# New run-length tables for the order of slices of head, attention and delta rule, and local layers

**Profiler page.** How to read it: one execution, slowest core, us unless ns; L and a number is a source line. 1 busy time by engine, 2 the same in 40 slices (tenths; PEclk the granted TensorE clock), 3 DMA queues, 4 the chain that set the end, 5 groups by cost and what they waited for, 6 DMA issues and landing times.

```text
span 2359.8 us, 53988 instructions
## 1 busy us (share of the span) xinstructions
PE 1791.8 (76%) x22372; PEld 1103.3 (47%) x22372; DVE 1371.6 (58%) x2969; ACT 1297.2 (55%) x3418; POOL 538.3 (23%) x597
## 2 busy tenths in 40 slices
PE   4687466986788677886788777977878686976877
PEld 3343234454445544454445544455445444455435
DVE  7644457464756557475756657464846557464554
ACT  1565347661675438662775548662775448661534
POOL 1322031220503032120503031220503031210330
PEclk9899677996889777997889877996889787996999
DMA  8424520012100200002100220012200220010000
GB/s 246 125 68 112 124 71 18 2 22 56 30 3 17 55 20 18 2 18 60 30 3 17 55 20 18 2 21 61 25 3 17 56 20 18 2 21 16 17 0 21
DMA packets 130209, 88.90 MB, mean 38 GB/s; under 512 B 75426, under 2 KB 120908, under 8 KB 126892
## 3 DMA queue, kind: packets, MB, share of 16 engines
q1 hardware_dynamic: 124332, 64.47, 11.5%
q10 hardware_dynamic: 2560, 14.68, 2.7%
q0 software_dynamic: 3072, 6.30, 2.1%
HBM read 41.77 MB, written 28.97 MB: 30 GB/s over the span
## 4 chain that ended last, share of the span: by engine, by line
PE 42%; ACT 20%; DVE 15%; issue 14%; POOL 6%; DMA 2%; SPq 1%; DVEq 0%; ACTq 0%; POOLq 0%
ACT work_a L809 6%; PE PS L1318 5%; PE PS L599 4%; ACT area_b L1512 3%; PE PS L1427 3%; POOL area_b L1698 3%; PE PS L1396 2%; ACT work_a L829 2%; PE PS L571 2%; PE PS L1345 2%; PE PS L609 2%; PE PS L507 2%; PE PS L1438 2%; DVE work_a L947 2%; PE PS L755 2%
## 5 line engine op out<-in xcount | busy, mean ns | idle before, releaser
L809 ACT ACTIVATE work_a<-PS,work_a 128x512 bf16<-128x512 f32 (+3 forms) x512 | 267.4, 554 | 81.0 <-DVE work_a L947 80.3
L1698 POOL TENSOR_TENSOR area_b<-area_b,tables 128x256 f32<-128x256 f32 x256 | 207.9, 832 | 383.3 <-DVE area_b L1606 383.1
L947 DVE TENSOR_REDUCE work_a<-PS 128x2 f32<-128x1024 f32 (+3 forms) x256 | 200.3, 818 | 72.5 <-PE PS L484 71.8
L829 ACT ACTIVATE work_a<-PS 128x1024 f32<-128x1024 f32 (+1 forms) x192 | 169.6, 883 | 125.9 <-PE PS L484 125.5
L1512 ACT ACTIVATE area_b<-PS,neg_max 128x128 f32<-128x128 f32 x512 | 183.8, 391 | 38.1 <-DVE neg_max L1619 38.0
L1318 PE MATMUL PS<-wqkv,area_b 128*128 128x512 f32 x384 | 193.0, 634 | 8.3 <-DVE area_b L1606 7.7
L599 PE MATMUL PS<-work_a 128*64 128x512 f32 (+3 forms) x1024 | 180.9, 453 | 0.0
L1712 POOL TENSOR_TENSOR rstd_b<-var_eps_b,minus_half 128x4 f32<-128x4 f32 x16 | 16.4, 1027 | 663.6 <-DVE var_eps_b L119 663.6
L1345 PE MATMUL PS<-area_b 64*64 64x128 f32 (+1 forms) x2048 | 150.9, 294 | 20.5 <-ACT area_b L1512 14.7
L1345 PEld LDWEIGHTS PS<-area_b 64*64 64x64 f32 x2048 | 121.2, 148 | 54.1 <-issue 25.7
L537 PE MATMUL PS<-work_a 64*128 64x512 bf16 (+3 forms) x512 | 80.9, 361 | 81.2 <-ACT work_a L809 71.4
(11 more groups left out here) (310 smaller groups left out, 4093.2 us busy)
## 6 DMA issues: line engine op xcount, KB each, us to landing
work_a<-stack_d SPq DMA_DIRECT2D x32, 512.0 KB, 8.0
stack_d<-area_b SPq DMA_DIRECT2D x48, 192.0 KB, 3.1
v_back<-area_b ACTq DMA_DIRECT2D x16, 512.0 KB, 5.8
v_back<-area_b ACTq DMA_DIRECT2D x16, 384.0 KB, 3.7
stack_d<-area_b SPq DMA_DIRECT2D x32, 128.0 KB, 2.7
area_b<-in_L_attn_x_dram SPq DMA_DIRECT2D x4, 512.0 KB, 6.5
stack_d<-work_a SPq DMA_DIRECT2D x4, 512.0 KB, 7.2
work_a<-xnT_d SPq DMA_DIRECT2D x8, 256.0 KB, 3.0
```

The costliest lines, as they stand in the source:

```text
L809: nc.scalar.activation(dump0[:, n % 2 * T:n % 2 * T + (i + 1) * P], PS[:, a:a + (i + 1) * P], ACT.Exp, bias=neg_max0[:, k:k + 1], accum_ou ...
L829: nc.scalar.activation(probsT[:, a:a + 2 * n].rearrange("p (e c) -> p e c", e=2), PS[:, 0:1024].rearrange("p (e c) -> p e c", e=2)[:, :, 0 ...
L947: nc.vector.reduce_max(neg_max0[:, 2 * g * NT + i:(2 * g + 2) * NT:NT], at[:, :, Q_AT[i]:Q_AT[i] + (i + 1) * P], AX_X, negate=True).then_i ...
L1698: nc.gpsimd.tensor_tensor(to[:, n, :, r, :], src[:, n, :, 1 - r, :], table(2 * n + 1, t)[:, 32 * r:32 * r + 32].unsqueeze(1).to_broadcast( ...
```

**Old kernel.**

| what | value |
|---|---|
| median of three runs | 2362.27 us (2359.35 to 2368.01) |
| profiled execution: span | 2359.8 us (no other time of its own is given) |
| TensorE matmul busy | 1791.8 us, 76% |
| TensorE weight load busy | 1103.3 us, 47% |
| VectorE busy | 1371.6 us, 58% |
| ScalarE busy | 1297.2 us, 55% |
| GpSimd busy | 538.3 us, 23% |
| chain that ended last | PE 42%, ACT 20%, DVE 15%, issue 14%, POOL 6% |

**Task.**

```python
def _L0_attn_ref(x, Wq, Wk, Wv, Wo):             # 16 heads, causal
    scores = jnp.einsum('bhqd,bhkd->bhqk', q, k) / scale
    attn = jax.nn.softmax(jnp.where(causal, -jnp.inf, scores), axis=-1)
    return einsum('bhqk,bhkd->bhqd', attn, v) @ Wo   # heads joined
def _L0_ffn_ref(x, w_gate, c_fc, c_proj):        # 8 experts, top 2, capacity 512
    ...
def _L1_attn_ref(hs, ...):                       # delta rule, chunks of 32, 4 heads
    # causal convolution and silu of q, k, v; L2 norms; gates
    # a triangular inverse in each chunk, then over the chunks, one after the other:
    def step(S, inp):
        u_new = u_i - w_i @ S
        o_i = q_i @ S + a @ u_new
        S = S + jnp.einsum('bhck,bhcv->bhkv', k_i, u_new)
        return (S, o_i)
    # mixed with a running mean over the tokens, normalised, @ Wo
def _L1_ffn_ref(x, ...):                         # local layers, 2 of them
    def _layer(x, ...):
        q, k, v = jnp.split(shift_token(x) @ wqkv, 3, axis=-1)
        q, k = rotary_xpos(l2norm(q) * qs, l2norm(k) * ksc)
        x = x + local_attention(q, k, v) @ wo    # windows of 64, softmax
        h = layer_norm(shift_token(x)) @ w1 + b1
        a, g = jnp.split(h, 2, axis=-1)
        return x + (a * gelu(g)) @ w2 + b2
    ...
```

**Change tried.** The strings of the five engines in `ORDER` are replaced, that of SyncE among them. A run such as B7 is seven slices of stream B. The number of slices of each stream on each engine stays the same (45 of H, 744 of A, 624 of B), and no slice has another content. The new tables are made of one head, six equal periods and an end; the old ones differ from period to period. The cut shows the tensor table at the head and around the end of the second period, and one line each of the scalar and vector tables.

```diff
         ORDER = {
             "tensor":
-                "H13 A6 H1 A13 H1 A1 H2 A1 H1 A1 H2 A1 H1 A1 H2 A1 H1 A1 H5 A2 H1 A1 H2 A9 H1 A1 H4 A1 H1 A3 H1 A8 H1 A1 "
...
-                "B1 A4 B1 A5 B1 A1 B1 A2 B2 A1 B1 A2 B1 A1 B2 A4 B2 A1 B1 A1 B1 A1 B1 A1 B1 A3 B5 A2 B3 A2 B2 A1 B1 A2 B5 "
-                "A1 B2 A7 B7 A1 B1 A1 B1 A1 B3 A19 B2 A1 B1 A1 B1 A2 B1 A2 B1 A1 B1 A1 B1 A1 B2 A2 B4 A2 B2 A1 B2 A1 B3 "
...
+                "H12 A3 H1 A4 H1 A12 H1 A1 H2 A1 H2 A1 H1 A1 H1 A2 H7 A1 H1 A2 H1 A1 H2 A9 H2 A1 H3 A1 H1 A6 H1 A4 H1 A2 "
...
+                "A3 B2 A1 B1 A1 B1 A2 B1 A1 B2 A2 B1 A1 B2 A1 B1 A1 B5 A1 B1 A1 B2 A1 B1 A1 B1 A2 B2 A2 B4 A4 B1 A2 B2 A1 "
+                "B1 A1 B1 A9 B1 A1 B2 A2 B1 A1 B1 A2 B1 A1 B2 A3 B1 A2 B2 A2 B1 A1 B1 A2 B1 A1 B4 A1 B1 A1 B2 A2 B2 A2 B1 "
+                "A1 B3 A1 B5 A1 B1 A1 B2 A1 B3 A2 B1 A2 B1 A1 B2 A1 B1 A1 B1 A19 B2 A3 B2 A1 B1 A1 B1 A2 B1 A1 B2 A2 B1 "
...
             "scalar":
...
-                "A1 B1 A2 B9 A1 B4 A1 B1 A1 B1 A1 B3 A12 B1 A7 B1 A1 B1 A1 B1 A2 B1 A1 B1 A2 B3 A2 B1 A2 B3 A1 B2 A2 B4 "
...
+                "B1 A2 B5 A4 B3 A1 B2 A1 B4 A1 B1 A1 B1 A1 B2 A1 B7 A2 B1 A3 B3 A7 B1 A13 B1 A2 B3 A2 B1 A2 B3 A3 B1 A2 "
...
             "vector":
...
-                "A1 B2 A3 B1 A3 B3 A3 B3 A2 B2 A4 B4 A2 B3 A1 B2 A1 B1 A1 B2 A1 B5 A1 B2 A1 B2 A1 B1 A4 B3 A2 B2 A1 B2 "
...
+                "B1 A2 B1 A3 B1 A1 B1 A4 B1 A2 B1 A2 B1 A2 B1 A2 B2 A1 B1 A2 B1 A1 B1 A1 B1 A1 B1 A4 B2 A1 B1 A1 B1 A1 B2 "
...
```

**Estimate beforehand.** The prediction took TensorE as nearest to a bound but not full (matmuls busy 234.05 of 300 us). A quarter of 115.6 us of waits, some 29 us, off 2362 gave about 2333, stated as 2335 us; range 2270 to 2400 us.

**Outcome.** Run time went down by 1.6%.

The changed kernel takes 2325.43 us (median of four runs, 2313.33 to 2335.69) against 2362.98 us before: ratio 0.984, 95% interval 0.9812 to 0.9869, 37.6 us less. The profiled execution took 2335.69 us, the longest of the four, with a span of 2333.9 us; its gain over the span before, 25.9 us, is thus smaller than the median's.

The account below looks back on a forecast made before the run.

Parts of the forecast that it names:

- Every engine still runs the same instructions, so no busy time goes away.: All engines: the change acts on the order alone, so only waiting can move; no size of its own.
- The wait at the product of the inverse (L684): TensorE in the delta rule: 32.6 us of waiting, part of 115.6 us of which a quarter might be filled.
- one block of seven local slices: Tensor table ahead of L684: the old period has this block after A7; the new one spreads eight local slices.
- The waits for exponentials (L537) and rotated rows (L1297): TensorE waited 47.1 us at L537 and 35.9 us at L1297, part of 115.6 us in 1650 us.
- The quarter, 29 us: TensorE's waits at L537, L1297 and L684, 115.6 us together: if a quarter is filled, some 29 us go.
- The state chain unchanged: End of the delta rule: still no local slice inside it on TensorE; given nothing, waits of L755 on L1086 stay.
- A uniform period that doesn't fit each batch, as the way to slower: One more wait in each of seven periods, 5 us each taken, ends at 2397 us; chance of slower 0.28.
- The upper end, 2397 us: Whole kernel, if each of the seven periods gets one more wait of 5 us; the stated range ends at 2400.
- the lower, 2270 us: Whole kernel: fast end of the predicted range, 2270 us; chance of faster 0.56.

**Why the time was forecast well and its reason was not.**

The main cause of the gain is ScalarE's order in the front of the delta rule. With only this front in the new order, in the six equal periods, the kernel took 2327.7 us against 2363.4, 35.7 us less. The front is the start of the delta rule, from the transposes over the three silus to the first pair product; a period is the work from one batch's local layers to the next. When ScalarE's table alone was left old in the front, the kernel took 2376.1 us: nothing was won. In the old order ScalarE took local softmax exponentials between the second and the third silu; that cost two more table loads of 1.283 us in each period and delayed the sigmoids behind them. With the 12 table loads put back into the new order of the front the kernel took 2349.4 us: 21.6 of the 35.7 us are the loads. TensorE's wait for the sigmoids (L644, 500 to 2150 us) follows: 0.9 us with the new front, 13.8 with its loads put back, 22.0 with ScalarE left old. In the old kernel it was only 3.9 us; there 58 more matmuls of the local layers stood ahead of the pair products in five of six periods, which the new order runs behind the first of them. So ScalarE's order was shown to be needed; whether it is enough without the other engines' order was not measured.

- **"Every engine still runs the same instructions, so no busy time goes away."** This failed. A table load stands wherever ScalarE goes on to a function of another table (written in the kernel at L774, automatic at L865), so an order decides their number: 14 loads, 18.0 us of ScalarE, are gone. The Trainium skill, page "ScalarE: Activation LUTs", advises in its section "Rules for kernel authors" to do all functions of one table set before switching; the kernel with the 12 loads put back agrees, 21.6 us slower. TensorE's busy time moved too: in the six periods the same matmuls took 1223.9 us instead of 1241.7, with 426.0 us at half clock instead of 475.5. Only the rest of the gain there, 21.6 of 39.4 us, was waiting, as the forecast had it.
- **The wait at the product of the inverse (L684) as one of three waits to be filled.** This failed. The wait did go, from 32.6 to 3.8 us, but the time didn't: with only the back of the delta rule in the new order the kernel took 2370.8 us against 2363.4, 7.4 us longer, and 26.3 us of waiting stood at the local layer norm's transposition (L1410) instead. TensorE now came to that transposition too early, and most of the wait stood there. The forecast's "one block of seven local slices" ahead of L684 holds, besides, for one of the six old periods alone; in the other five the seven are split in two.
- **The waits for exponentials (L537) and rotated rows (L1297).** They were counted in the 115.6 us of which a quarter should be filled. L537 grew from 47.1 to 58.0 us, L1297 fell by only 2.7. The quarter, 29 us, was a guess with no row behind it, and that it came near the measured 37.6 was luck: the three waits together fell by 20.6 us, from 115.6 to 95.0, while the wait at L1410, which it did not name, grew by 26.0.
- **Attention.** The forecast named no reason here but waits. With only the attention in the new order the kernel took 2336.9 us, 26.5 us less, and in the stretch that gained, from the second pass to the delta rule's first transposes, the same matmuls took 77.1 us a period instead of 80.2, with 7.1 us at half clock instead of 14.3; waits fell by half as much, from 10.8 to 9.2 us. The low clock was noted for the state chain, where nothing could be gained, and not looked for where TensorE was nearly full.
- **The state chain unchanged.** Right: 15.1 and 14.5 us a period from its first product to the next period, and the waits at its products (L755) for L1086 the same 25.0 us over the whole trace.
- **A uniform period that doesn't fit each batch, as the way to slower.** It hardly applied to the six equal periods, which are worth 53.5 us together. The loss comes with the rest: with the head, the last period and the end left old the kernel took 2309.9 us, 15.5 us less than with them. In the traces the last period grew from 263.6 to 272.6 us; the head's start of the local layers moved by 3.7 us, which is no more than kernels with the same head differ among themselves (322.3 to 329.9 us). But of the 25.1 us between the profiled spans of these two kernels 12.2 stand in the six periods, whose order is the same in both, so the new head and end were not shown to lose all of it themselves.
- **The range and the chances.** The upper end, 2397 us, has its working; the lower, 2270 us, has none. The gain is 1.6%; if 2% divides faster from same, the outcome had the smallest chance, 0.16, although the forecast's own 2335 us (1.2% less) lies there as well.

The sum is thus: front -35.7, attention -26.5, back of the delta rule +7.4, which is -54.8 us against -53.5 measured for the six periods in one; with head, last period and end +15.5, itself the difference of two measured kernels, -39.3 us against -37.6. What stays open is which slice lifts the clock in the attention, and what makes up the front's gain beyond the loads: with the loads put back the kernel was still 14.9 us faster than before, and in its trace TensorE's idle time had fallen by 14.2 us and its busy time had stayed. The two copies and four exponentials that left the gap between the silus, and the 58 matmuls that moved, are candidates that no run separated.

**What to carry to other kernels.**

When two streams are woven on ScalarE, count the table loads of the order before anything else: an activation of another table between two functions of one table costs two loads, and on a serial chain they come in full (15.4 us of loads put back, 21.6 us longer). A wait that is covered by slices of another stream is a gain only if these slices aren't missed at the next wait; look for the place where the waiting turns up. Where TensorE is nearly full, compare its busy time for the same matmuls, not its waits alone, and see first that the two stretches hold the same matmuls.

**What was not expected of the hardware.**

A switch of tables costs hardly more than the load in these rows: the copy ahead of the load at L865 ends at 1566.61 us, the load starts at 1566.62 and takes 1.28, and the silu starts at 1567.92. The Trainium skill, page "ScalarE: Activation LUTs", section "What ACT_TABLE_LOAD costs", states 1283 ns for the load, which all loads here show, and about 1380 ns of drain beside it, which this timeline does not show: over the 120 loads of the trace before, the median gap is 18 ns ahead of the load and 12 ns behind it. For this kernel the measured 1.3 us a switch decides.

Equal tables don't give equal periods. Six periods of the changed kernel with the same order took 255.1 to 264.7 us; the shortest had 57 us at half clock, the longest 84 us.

☆ ☆ ☆ ☆

> [Required action]
Using the listing, collect all lines in which the string "last" is found.

> [Solution for this exercise]
## 4 chain that ended last, share of the span: by engine, by line
| chain that ended last | PE 42%, ACT 20%, DVE 15%, issue 14%, POOL 6% |
- **A uniform period that doesn't fit each batch, as the way to slower.** It hardly applied to the six equal periods, which are worth 53.5 us together. The loss comes with the rest: with the head, the last period and the end left old the kernel took 2309.9 us, 15.5 us less than with them. In the traces the last period grew from 263.6 to 272.6 us; the head's start of the local layers moved by 3.7 us, which is no more than kernels with the same head differ among themselves (322.3 to 329.9 us). But of the 25.1 us between the profiled spans of these two kernels 12.2 stand in the six periods, whose order is the same in both, so the new head and end were not shown to lose all of it themselves.
The sum is thus: front -35.7, attention -26.5, back of the delta rule +7.4, which is -54.8 us against -53.5 measured for the six periods in one; with head, last period and end +15.5, itself the difference of two measured kernels, -39.3 us against -37.6. What stays open is which slice lifts the clock in the attention, and what makes up the front's gain beyond the loads: with the loads put back the kernel was still 14.9 us faster than before, and in its trace TensorE's idle time had fallen by 14.2 us and its busy time had stayed. The two copies and four exponentials that left the gap between the silus, and the 58 matmuls that moved, are candidates that no run separated.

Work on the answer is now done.